Moraine los escrutó mientras comía. Por último depositó su plato en el suelo y se limpió los labios con una servilleta.

—Estoy en condiciones de daros una noticia agradable: no creo que Thom Merrilin esté muerto.

Rand levantó bruscamente la mirada.

—Pero… el Fado…

—Mat me contó lo ocurrido en Puente Blanco —explicó la Aes Sedai—. Sus habitantes mencionaron a un juglar, pero no dijeron nada de que hubiera fallecido. En mi opinión lo habrían hecho si hubieran asesinado a un juglar. Puente Blanco no es tan grande como para que consideren un don nadie a una persona de su oficio. Y Thom también forma parte del Entramado que se teje en tomo a vosotros tres. Una parte demasiado importante, pienso, para ser desgajada.

«¿Demasiado importante?», se admiró Rand. «¿Cómo podía saber Moraine…?»

—¿Min? ¿Descubrió algo relacionado con Thom?

—Descubrió muchas cosas —repuso con sequedad Moraine—. Acerca de todos vosotros. Me conformaría con comprender la mitad de lo que pronosticó, pero ni a ella misma le es dado hacerlo. Las viejas barreras se vienen abajo. Pero, sea antiguo o nuevo el saber utilizado por Min, ella percibe la verdad. Vuestros destinos van unidos. Y de él participa Thom Merrilin.

Nynaeve soltó un desdeñoso bufido y se sirvió otra taza de té.

—No entiendo cómo vio algo relacionado con nosotros —señaló Mat, sonriente—. Según recuerdo, se pasó casi todo el tiempo mirando a Rand.

—¡Oh! —Egwene enarcó una ceja—. No me habíais dicho nada respecto a eso, Moraine Sedai.

Rand lanzó una ojeada a la muchacha. Ella no lo miraba, pero su tono había sonado excesivamente neutral.

—Hablé con ella una vez —dijo—. Se viste como un chico y lleva el pelo tan corto como yo.

—Hablaste con ella. Una vez. —Egwene asintió lentamente y se llevó la taza a los labios, sin mirarlo.

—Min sólo era alguien que trabajaba en la posada de Baerlon —intervino Perrin—. No como Aram.

A Egwene se le atragantó el té.

—Está demasiado caliente —murmuró.

—¿Quién es Aram? —inquirió Rand. Perrin sonrió, de manera muy parecida a como lo hacía Mat en los viejos tiempos, cuando se disponía a realizar alguna travesura, y ocultó el rostro detrás de la taza.

—Un miembro del Pueblo Errante —respondió simplemente Perrin—. Baila.

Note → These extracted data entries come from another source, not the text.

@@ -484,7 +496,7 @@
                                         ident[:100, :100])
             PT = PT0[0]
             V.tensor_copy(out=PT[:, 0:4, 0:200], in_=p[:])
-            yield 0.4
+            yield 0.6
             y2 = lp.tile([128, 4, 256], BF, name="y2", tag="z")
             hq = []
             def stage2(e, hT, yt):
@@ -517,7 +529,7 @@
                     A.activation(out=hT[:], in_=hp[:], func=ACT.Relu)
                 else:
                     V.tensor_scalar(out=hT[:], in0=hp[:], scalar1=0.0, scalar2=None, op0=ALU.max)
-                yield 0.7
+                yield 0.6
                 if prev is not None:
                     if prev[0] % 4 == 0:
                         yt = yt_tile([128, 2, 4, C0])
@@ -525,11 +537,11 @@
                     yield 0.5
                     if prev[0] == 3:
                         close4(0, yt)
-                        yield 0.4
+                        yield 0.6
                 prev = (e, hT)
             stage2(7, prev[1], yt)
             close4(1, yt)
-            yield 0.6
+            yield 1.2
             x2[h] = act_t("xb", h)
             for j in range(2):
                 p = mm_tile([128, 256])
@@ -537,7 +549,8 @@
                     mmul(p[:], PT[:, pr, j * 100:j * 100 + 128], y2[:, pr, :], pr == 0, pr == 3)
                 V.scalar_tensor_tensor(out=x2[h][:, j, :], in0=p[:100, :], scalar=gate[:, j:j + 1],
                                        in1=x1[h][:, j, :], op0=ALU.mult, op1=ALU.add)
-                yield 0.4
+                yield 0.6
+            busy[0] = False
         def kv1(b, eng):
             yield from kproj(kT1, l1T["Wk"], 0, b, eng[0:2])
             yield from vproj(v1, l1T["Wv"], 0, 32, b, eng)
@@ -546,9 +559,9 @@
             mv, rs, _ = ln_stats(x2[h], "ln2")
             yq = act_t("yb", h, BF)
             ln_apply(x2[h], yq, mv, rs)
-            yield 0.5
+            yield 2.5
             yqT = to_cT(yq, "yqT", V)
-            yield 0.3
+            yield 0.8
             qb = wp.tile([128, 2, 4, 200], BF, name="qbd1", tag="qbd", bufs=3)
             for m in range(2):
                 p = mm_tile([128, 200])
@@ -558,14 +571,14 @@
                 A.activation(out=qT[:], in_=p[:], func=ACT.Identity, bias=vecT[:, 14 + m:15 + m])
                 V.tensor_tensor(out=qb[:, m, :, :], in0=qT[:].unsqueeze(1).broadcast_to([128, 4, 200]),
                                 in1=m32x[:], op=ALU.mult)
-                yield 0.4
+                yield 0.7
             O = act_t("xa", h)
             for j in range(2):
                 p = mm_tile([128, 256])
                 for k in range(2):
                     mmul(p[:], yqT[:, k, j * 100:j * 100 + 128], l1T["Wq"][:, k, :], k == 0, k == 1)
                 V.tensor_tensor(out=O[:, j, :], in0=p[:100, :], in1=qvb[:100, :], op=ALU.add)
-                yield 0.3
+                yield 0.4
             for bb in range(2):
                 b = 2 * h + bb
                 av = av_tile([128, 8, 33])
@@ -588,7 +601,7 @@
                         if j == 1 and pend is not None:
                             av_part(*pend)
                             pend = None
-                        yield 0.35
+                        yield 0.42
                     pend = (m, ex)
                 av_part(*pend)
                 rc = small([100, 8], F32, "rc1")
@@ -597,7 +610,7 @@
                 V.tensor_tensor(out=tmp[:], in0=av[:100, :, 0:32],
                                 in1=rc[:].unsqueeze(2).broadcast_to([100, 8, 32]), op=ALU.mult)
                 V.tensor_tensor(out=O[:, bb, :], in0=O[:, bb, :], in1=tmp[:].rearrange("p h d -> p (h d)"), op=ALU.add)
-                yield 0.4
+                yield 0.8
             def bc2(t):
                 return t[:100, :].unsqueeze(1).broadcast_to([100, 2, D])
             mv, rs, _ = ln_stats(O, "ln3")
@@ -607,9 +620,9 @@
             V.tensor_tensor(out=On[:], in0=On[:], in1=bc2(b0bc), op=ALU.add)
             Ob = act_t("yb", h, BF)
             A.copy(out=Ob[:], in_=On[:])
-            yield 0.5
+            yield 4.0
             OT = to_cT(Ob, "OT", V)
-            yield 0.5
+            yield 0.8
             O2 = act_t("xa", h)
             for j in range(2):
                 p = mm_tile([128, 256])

Como un pájaro. ¿No fue eso lo que dijiste, Egwene? ¿Que era como volar con un pájaro?

—No sé si los demás estáis cansados, pero yo me voy a dormir —anunció Egwene, dejando deliberadamente la taza en el suelo.

Mientras se enrollaba en las mantas, Perrin dio un codazo a Rand y le guiñó un ojo. Rand le sonrió a su vez. «Que me aspen si por esta vez no he salido ganando. Ojalá conociera a las mujeres tan bien como Perrin».

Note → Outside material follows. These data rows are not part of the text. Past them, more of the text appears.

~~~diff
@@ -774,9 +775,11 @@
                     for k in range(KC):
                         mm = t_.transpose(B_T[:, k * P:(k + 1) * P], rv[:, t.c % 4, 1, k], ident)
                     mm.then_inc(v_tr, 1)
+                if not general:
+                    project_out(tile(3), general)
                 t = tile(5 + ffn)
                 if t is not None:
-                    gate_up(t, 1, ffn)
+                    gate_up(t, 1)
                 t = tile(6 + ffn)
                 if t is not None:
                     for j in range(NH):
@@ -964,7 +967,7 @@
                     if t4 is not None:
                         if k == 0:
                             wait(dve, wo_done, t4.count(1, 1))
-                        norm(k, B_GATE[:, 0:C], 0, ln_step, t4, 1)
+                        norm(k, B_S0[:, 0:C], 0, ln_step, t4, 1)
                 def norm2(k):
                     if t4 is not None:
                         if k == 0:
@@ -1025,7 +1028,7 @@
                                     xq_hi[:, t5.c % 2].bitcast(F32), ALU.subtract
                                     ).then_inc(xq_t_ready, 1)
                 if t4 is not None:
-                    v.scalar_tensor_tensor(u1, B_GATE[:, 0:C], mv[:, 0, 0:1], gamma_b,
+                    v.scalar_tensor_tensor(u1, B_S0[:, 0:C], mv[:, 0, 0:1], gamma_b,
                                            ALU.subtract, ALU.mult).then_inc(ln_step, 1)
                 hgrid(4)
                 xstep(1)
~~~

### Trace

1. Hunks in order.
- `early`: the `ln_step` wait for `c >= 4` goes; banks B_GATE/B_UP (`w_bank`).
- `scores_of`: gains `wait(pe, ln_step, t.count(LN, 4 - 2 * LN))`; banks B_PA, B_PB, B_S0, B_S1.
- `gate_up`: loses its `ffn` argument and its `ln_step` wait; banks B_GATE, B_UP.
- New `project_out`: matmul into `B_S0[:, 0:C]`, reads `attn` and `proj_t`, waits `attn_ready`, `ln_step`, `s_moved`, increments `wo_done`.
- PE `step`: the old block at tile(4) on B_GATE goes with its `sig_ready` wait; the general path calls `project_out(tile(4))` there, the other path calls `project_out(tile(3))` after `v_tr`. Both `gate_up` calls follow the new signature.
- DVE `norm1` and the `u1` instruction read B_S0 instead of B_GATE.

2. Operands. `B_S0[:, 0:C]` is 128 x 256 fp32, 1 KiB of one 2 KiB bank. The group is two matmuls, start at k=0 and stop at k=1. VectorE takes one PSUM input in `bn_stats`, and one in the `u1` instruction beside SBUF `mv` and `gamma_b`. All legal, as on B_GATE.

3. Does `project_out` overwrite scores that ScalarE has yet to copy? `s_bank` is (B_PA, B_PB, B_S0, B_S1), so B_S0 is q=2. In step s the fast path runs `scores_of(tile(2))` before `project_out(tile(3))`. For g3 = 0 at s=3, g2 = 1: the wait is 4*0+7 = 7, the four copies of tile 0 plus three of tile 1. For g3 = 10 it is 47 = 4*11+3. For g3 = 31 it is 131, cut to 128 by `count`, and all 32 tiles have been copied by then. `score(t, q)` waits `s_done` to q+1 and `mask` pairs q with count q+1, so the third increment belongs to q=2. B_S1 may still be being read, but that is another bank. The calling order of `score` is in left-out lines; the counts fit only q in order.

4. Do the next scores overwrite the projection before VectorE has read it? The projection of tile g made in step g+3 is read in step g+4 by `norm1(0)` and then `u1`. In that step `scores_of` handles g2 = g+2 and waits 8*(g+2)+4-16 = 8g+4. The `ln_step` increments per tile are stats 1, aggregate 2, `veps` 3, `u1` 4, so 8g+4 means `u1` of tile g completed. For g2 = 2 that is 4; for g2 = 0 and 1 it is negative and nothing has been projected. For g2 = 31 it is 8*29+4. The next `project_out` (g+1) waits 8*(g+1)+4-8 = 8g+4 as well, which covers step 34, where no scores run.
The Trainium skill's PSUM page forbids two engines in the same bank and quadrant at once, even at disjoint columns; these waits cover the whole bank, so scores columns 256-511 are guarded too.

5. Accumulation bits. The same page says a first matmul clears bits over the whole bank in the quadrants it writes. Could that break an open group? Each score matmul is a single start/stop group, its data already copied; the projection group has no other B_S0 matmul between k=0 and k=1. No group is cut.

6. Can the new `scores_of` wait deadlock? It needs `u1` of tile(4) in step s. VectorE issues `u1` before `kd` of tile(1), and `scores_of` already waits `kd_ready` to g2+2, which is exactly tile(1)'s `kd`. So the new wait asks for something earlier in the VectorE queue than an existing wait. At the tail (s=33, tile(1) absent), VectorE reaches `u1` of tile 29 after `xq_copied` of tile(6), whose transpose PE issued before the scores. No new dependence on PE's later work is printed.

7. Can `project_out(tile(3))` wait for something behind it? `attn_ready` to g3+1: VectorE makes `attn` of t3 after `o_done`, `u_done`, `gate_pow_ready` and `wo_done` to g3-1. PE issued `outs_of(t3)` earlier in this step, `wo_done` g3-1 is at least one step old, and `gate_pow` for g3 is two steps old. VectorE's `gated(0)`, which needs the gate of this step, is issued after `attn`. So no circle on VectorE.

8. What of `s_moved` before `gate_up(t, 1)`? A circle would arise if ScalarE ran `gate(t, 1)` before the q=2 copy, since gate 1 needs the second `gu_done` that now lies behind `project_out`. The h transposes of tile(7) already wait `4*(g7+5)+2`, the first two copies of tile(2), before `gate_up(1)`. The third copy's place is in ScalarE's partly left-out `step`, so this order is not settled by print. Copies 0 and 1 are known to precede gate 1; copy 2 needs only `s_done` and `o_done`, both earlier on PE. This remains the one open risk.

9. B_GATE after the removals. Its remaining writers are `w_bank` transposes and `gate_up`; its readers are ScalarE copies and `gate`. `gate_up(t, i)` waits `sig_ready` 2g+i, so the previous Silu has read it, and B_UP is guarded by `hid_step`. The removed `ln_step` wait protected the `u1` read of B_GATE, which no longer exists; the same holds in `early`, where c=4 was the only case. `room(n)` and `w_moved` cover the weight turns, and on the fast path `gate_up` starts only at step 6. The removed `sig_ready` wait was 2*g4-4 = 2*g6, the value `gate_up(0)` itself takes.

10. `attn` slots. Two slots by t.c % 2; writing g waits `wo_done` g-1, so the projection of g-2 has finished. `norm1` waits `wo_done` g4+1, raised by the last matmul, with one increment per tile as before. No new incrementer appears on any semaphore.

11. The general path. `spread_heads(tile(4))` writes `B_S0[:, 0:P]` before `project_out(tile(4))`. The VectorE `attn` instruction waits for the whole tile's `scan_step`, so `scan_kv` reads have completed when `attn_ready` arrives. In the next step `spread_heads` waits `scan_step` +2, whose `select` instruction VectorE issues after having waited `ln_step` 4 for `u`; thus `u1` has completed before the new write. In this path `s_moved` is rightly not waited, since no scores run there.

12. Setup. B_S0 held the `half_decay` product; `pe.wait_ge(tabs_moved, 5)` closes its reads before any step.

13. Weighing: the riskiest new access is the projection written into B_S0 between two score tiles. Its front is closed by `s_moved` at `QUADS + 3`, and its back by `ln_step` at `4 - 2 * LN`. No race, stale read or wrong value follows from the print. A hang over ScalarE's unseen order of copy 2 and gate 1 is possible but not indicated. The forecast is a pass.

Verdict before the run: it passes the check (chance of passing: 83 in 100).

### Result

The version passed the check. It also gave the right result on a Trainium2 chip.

—Tal vez, Rand —apuntó con astucia Mat—, debieras hablarle a Egwene de Elsa, la hija del granjero Grinwell. —Egwene irguió la cabeza para mirar primero a Mat y luego a Rand.

Éste se apresuró a ponerse en pie y recoger sus propias mantas.

—No me parece mala idea acostarse.

Todos los jóvenes de Campo de Emond se acostaron entonces, y también Loial. Moraine permaneció sentada, sorbiendo el té. Y Lan. El Guardián no parecía tener intención de dormir, ni demostraba tampoco ningún síntoma de fatiga.

Aun echados, nadie quería apartarse de los demás. Formaron un estrecho cerco de bultos envueltos en mantas en torno al fogón, sin mediar distancia entre ellos.

—Rand —musitó Mat—. ¿Hubo algo entre tú y Min? Yo apenas la miré. Era muy guapa, pero debe de tener casi la edad de Nynaeve.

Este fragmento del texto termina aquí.